That line cracks me up, silly as that might sound. I saw a few those today after having gone to a Postsecret exhibit at the Hillyer. I'm glad I got to go since tomorrow's the last day for it. It was nice getting to see it again live since it's been a long time since I went to one, 3 yrs now actually. I was still living in Hampton around that time and drove 3 hrs just to see it, along with FOUND. I got teary reading some of the impromptu made ones. They left some papers out and crayons out for people to write their secrets and I'd say about 6 walls were covered with these secrets. I didn't make any, it was enough just to see others' because I already see myself in some of them. One made a comment how the secrets are full of sadness. From what it seems though, I think it's the sadness or the negative emotions that one tries to let go while holding on to happiness as much as we can. I know there has to be balance but I think we can relate more on each other's pain more than anything, it's one of the basic emotions that shows we're all the same.

So I did that and stopped by Dupont Circle afterwards, and grabbed Ben and Jerry's ice cream and sat down and read The Onion. I originally had plans but it didn't fall through, and come around the time I was supposed to meet, I was glad it didn't happen since I felt tired and just wanted to go home. Still have a bit to go in getting the apartment set up but no rush on that, working on my room at least so I'll know where everything is once again.

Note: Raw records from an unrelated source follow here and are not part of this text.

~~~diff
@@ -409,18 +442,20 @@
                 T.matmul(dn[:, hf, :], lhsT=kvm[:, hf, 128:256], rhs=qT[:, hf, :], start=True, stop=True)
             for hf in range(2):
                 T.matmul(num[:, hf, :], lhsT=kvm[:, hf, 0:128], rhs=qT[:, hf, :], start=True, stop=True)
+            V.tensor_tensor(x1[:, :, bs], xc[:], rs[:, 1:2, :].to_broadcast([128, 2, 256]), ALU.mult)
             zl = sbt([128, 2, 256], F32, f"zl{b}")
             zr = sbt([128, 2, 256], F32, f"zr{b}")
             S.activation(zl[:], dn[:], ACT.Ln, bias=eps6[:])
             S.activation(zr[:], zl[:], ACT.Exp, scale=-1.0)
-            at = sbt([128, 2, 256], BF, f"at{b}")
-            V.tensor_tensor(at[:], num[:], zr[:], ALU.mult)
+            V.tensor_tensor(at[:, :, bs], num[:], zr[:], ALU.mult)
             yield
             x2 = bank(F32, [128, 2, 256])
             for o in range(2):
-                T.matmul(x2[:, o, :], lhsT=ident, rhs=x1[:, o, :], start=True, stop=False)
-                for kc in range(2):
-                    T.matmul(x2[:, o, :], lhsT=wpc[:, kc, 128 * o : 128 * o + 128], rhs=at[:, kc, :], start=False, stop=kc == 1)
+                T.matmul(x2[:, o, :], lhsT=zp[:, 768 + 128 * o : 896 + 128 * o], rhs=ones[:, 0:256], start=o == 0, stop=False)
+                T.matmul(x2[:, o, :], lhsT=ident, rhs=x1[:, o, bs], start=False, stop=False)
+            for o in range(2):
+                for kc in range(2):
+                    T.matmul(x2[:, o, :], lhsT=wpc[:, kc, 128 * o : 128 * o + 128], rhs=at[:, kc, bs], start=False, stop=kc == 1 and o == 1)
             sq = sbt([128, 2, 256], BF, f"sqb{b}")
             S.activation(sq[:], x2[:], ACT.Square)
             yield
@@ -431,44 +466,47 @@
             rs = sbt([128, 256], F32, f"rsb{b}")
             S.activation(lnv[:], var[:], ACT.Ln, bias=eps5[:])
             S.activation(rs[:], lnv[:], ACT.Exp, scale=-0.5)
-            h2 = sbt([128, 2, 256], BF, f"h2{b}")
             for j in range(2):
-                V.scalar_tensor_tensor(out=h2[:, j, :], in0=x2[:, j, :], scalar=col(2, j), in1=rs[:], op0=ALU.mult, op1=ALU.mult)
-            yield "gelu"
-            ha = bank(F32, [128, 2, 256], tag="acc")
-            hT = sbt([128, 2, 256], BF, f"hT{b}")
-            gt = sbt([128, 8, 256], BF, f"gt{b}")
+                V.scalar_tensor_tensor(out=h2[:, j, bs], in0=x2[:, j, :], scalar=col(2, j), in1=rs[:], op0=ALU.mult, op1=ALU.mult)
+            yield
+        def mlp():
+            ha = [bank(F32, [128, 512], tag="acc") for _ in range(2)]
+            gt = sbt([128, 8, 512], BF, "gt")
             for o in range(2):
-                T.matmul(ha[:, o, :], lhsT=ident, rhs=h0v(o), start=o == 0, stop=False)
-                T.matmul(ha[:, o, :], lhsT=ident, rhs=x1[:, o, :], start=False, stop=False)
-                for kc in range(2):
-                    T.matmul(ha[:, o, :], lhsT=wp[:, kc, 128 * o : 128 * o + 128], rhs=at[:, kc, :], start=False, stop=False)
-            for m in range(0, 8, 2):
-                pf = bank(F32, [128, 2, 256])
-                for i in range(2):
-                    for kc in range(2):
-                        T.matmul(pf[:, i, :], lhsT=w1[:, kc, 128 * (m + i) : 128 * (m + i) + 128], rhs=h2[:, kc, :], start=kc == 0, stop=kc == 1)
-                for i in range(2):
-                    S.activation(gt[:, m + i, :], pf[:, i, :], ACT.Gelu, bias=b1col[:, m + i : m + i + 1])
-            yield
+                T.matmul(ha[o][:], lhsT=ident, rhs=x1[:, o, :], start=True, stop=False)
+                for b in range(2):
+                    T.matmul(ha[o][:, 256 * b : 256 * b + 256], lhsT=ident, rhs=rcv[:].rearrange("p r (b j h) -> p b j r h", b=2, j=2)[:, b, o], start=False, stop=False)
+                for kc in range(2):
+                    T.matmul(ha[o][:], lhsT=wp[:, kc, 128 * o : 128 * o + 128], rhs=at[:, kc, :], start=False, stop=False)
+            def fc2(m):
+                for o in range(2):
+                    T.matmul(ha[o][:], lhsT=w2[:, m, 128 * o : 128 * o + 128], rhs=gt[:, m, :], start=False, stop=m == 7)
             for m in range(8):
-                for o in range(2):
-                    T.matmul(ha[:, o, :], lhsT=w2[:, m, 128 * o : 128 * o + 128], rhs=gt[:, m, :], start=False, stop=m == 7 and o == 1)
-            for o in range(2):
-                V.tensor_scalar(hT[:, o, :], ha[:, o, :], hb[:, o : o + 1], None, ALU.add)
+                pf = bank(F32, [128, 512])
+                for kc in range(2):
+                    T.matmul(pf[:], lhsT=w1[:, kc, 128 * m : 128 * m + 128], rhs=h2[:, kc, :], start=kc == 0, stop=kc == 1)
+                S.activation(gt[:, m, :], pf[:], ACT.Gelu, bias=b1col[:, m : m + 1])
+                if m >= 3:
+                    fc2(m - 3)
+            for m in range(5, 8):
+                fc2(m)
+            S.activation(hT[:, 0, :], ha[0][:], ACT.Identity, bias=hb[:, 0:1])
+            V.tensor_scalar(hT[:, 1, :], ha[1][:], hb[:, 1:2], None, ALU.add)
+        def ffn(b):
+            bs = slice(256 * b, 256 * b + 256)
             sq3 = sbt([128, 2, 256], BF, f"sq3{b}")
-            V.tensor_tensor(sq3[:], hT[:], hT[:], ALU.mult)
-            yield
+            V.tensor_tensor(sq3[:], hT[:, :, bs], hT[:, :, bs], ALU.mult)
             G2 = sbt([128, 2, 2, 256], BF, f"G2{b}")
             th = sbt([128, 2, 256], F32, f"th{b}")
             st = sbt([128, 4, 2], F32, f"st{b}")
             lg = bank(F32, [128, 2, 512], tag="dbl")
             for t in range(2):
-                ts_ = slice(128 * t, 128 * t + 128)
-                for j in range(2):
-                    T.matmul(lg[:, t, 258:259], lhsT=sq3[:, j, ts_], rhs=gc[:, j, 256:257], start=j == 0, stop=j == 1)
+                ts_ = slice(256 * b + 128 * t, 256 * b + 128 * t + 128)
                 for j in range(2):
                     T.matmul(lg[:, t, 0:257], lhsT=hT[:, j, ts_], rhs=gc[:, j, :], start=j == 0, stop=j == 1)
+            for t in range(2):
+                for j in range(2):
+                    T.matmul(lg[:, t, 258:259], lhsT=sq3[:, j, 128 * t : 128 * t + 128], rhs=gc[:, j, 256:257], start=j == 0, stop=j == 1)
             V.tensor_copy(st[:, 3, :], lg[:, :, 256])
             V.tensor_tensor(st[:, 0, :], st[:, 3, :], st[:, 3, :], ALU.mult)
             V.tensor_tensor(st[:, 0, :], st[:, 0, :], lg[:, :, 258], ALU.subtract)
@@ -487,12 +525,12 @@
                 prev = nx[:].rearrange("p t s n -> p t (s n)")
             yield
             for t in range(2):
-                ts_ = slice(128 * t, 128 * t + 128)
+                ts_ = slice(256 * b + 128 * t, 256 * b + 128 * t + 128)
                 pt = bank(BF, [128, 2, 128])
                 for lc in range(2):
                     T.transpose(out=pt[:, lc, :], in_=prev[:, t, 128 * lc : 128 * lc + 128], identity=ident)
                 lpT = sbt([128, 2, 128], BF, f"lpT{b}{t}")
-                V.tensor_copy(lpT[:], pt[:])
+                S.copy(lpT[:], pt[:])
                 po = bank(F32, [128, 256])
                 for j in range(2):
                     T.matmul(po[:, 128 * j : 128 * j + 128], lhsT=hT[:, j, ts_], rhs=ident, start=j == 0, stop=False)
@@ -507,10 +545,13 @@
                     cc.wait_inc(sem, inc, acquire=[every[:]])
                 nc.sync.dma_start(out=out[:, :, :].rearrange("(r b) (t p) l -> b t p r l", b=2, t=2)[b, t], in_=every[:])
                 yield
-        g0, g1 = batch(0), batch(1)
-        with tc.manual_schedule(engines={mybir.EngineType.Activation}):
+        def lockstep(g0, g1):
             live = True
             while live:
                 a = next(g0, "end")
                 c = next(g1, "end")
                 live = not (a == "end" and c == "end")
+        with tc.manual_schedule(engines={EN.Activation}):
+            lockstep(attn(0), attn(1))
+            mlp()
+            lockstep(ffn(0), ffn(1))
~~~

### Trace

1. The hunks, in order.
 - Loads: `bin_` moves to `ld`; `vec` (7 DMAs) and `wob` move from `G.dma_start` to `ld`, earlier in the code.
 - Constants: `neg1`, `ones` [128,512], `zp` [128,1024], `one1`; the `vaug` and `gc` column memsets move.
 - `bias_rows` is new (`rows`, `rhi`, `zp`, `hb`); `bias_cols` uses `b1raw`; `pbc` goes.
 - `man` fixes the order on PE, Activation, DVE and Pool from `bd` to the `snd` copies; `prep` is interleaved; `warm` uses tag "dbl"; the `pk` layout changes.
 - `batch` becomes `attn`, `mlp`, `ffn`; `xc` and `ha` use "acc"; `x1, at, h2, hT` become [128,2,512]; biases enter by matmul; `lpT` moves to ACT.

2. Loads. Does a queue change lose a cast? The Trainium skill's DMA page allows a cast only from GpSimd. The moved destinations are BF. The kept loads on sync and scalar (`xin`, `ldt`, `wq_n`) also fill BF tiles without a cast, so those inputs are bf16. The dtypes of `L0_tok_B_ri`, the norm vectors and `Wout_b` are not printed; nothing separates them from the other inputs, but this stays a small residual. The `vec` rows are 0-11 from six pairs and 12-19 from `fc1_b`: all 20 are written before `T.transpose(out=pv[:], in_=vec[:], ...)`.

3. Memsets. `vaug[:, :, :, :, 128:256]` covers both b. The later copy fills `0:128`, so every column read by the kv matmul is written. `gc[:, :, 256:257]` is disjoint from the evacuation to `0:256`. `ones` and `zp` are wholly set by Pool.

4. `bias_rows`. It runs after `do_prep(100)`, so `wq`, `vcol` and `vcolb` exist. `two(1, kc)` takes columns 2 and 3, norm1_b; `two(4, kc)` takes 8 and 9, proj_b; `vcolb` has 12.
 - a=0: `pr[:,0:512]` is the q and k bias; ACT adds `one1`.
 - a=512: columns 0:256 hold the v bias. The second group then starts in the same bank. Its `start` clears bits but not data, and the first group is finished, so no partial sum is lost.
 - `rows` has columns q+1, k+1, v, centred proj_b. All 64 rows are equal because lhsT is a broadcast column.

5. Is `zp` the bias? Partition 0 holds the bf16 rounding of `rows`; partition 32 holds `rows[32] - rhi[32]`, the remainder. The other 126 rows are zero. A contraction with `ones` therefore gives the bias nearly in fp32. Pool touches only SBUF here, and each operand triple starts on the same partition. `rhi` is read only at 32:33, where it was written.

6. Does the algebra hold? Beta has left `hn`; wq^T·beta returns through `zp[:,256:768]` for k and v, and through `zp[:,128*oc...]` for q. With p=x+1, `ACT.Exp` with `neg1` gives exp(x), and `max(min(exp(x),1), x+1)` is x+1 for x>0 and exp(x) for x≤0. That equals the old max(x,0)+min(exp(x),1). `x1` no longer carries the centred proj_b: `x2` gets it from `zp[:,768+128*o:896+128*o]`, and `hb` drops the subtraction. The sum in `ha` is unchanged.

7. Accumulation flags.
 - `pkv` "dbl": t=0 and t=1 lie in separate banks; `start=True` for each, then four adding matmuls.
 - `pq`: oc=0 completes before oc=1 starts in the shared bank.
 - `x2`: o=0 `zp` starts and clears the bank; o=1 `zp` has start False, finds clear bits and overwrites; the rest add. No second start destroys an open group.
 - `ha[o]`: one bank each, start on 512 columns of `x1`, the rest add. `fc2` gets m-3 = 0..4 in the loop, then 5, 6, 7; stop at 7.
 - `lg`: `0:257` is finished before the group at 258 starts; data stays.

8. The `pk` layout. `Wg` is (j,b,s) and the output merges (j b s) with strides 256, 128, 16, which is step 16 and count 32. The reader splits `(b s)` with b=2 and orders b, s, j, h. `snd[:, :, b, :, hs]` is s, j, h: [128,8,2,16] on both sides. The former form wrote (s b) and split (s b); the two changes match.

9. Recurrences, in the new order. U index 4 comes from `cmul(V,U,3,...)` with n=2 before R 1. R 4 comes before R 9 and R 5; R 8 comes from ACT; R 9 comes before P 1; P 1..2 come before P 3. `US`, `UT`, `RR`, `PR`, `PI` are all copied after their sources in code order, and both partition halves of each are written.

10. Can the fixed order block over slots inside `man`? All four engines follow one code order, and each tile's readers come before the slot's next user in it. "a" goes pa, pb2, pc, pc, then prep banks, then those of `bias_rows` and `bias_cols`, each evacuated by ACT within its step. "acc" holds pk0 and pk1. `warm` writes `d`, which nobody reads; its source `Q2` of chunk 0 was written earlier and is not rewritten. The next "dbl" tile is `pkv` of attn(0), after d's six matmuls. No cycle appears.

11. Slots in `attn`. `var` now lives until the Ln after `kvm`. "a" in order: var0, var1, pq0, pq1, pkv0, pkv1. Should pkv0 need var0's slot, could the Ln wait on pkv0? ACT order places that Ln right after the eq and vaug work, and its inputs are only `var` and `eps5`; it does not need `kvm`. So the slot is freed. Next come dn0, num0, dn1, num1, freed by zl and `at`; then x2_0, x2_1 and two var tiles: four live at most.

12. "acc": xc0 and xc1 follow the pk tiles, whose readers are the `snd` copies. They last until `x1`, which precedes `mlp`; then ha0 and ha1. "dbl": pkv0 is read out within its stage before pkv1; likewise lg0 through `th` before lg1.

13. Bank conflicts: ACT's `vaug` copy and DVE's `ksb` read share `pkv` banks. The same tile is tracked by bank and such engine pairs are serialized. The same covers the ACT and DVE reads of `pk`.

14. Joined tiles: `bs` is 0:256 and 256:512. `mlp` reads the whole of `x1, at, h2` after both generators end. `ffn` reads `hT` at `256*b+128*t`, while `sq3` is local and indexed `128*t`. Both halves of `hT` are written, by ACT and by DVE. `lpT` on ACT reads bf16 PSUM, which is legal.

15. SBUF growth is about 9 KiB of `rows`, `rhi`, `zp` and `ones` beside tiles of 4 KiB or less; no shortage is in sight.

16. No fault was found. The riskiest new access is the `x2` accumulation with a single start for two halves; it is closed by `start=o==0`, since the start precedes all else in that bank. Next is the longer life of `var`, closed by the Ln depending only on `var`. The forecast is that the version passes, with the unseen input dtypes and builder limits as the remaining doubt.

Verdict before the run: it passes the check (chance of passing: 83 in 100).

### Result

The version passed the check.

Yesterday, I took my mom to Ruby Tuesday since she's never been to one. She thought it was okay, but I think it was mainly due to her ribs being dry. She told me about it but not til after having eaten it so I asked why she didn't say anything sooner. I'll admit I get agitated with her sometimes, it really feels like we've switched roles. After that though, we just sat out by the parking lot and goofed off a bit. I was debating what to do about my phone situation since I'm trying to go simpler with mine. I ended up getting one off of Amazon, a more basic phone than the iPhone so I can get rid of the data plan, and just use it for the basic stuff. I'll probably miss the Google maps but I'll manage, I've lived okay without having one of those as much as it has been helpful.

Oh, I never got to mention it but where I'm temporarily working, there's a lake on the side of the building and there's this family of 5 ducks. I might take a picture but in the morning when I pass them by, it brings a smile on my face that I just wanna sit there and watch 'em. Animals just seem so peaceful sometimes. It doesn't look like they have a care in the world but to just be, and get their basic needs met. No dreams they try to achieve, no wrongdoings they feel guilty about, but to just be and exist. But then, we're animals too. Does one ever achieve that kind of peace though? At times, I'd like to think I get a glimpse of it. There's just this wave of feeling that comes over you, and you're just at ease with the world, and how things are. Perhaps it's just a matter of being able to go back to that place more.

Tuesday, June 23, 2009

Here it is

The beard's all gone after having shaved it Monday morning....

To whom should I write

Well, I figured I'd write a little something while I'm recovering from lunch. I did record a vid to post instead but we don't have internet yet at the new place. I think I might have mentioned that we're moving to a different apartment which happened this Saturday. Had some complications with the movers I initially hired, so had to call around last-minute to find a different one. They didn't get there til 7 though, and the move in all took 5 hrs. I seriously wanted to leave for a drink and get wasted lol It was just so tiring having been up since 8 that morning and not moving til 7 at night.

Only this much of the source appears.